14029.93.
(a) Commencing January 1, 2020, all Medi-Cal beneficiary materials translated into threshold languages and released by the department, and informing materials as defined in subdivision (e) that are translated into threshold languages and released by managed care plans contracting with the department, shall be field tested as part of the translation process, except as described in subdivisions (c) and (d).(b) (1) For purposes of this section, “field testing” means a review of translations for accuracy, cultural appropriateness, and
readability.
(2) Field testing shall be conducted by a focus group, or another form of review, involving native speakers of the applicable language or community-based organizations with an understanding of the linguistic needs of the targeted population.
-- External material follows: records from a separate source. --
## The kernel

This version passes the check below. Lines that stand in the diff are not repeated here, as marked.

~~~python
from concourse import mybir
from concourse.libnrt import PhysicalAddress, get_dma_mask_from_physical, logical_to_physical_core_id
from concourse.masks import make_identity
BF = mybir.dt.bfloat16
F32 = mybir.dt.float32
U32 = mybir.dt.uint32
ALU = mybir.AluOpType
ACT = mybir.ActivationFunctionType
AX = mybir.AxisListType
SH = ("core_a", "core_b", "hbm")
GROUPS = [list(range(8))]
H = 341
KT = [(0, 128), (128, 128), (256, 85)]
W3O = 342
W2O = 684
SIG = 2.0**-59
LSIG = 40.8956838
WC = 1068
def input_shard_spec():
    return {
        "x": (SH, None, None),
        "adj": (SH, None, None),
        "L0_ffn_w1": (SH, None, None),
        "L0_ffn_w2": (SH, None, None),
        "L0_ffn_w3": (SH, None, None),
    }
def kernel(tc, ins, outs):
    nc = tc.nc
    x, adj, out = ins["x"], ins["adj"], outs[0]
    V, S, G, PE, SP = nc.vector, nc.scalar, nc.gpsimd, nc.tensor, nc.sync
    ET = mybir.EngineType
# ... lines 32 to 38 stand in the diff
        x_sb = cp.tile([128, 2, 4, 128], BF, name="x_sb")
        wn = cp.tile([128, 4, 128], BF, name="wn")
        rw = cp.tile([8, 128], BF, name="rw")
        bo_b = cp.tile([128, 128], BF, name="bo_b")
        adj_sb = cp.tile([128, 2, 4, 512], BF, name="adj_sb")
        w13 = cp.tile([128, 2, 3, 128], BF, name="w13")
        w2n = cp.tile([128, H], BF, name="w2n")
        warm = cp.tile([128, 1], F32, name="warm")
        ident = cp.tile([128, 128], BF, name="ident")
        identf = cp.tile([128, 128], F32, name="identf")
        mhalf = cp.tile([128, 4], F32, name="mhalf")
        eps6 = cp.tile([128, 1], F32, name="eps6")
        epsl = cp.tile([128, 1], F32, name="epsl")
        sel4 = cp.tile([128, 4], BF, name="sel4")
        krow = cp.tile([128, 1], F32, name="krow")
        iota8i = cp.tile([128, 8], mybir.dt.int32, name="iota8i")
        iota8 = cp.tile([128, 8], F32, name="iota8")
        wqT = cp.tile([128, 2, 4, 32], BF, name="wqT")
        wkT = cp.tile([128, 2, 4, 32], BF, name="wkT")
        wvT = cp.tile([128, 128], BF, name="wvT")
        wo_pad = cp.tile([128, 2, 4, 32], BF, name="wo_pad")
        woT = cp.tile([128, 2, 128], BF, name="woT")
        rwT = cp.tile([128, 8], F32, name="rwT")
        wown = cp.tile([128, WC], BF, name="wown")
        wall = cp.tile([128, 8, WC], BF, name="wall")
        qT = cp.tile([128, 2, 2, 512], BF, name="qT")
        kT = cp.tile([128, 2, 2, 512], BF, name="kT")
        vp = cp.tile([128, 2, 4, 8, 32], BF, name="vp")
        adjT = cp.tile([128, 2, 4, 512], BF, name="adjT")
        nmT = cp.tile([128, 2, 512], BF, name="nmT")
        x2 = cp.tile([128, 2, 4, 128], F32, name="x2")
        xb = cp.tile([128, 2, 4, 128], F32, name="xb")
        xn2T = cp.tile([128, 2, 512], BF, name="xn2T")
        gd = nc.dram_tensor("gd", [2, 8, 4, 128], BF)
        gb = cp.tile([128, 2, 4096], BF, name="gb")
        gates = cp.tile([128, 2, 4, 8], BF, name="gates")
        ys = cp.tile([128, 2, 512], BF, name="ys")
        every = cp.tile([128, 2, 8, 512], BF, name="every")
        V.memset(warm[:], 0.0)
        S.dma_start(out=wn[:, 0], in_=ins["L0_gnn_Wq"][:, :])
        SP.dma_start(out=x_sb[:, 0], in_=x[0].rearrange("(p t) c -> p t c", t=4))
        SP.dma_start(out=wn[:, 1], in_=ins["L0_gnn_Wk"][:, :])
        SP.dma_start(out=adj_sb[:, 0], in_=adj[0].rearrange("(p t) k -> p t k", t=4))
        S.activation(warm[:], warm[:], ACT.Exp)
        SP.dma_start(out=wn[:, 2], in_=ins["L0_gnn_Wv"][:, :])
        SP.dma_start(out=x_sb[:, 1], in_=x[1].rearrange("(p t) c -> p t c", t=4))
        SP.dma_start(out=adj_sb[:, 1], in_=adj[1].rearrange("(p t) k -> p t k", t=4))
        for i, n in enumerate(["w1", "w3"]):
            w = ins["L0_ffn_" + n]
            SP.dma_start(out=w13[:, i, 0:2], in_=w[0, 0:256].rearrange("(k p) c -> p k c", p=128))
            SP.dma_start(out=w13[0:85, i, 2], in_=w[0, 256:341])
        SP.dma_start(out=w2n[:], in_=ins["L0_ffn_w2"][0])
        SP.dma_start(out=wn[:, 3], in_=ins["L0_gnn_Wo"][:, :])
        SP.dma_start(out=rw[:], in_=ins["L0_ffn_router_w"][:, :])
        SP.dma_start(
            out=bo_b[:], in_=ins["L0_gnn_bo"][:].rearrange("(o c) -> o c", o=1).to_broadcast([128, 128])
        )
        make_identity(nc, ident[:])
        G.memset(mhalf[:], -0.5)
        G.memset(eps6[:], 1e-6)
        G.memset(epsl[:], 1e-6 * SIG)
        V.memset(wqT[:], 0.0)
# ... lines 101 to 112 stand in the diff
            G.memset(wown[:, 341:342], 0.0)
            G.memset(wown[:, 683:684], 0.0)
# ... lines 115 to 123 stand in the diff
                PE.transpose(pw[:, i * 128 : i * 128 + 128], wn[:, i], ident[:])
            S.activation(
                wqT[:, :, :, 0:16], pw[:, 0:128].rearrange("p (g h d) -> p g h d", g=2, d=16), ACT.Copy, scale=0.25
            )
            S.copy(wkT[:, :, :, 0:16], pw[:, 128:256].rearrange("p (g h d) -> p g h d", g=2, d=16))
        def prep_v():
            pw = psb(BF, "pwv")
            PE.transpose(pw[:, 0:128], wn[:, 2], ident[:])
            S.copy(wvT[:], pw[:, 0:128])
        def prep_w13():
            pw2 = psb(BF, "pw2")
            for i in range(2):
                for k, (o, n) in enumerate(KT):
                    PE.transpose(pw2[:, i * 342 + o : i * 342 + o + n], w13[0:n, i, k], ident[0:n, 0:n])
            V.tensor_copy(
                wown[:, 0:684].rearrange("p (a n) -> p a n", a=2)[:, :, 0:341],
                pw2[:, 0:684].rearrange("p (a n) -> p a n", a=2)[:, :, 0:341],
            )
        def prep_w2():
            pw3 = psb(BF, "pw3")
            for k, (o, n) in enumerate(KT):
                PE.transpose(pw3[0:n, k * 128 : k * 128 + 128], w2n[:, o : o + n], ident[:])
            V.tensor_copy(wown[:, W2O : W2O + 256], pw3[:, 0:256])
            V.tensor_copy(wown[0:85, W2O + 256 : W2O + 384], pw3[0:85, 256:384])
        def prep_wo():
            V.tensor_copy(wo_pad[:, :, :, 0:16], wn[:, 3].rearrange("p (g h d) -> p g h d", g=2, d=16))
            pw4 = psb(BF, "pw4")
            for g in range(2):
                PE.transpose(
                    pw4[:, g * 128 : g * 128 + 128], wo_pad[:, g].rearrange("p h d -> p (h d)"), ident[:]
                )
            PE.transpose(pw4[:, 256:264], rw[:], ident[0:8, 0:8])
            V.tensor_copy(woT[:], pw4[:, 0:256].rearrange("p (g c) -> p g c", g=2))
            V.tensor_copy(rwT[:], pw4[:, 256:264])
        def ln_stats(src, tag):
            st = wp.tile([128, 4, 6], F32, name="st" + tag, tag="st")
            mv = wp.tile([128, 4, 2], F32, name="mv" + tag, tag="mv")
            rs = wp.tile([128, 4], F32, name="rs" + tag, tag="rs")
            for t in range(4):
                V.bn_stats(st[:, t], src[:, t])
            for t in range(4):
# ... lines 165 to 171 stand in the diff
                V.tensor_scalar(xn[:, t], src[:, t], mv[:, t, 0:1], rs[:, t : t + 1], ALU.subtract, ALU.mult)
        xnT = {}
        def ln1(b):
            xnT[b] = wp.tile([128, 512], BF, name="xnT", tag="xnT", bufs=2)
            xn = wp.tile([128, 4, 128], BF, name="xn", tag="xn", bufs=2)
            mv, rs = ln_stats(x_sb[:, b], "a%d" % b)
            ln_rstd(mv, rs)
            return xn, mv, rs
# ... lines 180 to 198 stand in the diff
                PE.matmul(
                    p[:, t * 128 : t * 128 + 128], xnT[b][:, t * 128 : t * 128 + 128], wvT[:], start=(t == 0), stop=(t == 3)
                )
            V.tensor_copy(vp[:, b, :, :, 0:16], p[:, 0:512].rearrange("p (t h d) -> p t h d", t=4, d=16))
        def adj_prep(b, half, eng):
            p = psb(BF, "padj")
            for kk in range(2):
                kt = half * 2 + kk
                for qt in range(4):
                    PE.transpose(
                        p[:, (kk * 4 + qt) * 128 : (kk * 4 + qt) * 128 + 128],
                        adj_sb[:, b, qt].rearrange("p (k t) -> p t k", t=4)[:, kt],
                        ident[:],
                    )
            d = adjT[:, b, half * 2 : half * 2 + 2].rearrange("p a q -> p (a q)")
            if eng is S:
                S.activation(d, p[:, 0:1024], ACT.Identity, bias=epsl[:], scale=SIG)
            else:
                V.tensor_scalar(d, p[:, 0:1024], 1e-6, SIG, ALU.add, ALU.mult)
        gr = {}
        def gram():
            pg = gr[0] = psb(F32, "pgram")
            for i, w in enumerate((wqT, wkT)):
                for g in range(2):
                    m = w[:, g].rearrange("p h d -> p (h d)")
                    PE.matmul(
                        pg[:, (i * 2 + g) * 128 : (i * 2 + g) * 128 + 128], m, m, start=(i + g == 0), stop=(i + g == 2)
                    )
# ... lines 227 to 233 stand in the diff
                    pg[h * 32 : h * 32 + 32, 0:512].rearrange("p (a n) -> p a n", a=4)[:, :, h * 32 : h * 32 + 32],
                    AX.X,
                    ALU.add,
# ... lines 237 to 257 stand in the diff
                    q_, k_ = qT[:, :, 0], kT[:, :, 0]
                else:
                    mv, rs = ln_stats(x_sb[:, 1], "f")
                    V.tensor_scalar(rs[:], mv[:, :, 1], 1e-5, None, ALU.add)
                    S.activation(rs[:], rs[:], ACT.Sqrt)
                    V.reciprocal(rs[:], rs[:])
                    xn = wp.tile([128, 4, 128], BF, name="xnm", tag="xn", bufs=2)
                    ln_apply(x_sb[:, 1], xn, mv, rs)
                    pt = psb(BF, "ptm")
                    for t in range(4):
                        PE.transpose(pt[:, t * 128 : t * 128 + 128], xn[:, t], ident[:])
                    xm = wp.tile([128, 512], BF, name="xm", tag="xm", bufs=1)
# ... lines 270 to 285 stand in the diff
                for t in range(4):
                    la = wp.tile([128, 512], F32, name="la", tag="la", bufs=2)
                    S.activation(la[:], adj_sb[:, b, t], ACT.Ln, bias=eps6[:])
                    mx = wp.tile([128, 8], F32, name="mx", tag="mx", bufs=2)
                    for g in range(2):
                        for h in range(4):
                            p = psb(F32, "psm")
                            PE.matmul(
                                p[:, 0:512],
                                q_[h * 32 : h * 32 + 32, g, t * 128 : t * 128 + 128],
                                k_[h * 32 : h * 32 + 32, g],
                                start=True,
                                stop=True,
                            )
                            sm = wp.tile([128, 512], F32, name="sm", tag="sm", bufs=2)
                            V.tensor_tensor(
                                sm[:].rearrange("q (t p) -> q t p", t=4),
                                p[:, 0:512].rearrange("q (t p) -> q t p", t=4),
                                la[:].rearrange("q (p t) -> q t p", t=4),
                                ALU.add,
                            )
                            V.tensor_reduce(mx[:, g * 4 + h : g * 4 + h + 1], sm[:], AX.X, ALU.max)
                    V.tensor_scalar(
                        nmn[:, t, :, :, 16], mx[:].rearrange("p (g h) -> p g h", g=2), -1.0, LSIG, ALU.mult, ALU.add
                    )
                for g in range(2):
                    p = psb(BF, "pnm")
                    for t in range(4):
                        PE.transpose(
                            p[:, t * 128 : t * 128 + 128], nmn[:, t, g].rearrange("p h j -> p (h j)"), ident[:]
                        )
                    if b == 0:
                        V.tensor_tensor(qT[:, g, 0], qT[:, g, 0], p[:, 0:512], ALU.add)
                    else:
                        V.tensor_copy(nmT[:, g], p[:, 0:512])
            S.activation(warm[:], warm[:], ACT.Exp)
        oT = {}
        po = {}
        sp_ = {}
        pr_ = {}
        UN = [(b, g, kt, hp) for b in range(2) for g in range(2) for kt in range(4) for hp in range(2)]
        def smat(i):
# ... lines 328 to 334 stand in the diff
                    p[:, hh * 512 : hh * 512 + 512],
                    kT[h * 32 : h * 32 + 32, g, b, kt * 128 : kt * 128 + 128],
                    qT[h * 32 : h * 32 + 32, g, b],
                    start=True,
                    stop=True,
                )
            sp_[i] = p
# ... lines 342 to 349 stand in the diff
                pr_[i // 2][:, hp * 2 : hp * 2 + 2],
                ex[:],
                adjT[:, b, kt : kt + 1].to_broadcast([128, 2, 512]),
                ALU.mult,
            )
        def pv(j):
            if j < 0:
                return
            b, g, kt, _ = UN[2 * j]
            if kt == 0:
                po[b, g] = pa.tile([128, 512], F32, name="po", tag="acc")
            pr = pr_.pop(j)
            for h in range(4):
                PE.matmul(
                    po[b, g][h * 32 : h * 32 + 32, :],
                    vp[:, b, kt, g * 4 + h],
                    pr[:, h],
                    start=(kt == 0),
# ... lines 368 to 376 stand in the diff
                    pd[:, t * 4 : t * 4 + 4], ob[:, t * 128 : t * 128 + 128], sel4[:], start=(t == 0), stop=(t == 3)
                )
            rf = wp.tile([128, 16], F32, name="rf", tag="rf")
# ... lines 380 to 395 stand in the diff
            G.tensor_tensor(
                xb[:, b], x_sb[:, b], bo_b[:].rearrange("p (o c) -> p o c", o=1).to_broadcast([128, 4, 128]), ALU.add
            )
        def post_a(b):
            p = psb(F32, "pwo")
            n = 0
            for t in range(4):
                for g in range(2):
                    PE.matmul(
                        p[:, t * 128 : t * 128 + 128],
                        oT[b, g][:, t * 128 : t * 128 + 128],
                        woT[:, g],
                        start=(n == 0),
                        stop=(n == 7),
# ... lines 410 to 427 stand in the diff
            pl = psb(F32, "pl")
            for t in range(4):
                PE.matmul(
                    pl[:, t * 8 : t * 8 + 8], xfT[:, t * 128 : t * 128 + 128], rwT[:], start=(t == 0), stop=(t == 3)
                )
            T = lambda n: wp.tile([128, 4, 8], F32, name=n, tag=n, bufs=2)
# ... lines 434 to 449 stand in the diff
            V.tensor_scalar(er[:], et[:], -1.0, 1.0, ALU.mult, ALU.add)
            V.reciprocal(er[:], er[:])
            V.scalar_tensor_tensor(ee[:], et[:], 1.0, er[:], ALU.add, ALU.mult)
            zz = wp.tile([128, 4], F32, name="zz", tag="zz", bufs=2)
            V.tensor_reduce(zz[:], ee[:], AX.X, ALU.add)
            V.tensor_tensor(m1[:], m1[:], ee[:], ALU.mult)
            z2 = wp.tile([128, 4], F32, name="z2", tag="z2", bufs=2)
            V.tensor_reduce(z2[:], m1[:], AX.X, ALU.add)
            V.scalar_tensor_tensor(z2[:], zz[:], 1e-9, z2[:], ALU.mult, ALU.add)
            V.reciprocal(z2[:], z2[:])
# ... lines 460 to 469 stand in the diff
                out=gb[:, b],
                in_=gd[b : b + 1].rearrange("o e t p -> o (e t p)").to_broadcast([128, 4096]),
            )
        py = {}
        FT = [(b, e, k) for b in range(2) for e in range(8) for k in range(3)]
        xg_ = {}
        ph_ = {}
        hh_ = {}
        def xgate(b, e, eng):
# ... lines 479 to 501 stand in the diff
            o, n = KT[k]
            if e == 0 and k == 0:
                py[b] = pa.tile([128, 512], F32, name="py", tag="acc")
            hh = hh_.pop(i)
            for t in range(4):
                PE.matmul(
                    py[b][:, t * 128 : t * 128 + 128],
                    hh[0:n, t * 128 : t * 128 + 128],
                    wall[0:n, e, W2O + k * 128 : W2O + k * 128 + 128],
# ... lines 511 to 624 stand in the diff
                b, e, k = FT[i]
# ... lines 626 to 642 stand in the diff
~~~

(3) Field testing may be administered internally by the department or the managed care plan, or by a third-party contractor, including, but not limited to, an entity already contracted for translation.
(c) Information contained in a material on an individualized, nonstandard basis for a Medi-Cal beneficiary, including, but not limited to, personal identifying information or specific information regarding a Medi-Cal beneficiary’s medical condition, shall
not be field tested.
(d) Information released to Medi-Cal beneficiaries during a state of emergency or a local emergency, as defined in Section 8558 of the Government Code, that cannot be written before the state of emergency or local emergency, including information required pursuant to Section 1368.7 of the Health and Safety Code or Section 8594.16 of the Government Code, is exempt from the field testing requirement described in this section.
(e) For purposes of this section, “informing materials” means documents that provide Medi-Cal managed care members with essential information about access to, and usage of, plan services, including only the following:
(1) Plan termination notices.
(2) New member welcome packets.
(3) Member handbooks.
(4) Forms and information regarding grievance or complaint procedures and information regarding external review of plan decisions.
(5) Forms and information regarding appeals and adverse benefit determinations.
(f) For purposes of this section, “managed care plan” refers to any individual, organization, or entity that enters into a contract with the department to provide services to enrolled Medi-Cal beneficiaries pursuant to any of the following:
(1) Article 2.7 (commencing with Section
14087.3).
(2) Article 2.8 (commencing with Section 14087.5).
(3) Article 2.81 (commencing with Section 14087.96).
(4) Article 2.82 (commencing with Section 14087.98).
(5) Article 2.91 (commencing with Section 14089).
(6) Chapter 8 (commencing with Section 14200).
(7) Chapter 8.9 (commencing with Section 14700).
(8) A county Drug Medi-Cal organized delivery system authorized under the California Medi-Cal 2020 Demonstration, Number 11-W-00193/9, as approved by the federal Centers for Medicare
and Medicaid Services and described in the Special Terms and Conditions. For purposes of this paragraph, “Special Terms and Conditions” has the same meaning as set forth in subdivision (o) of Section 14184.10.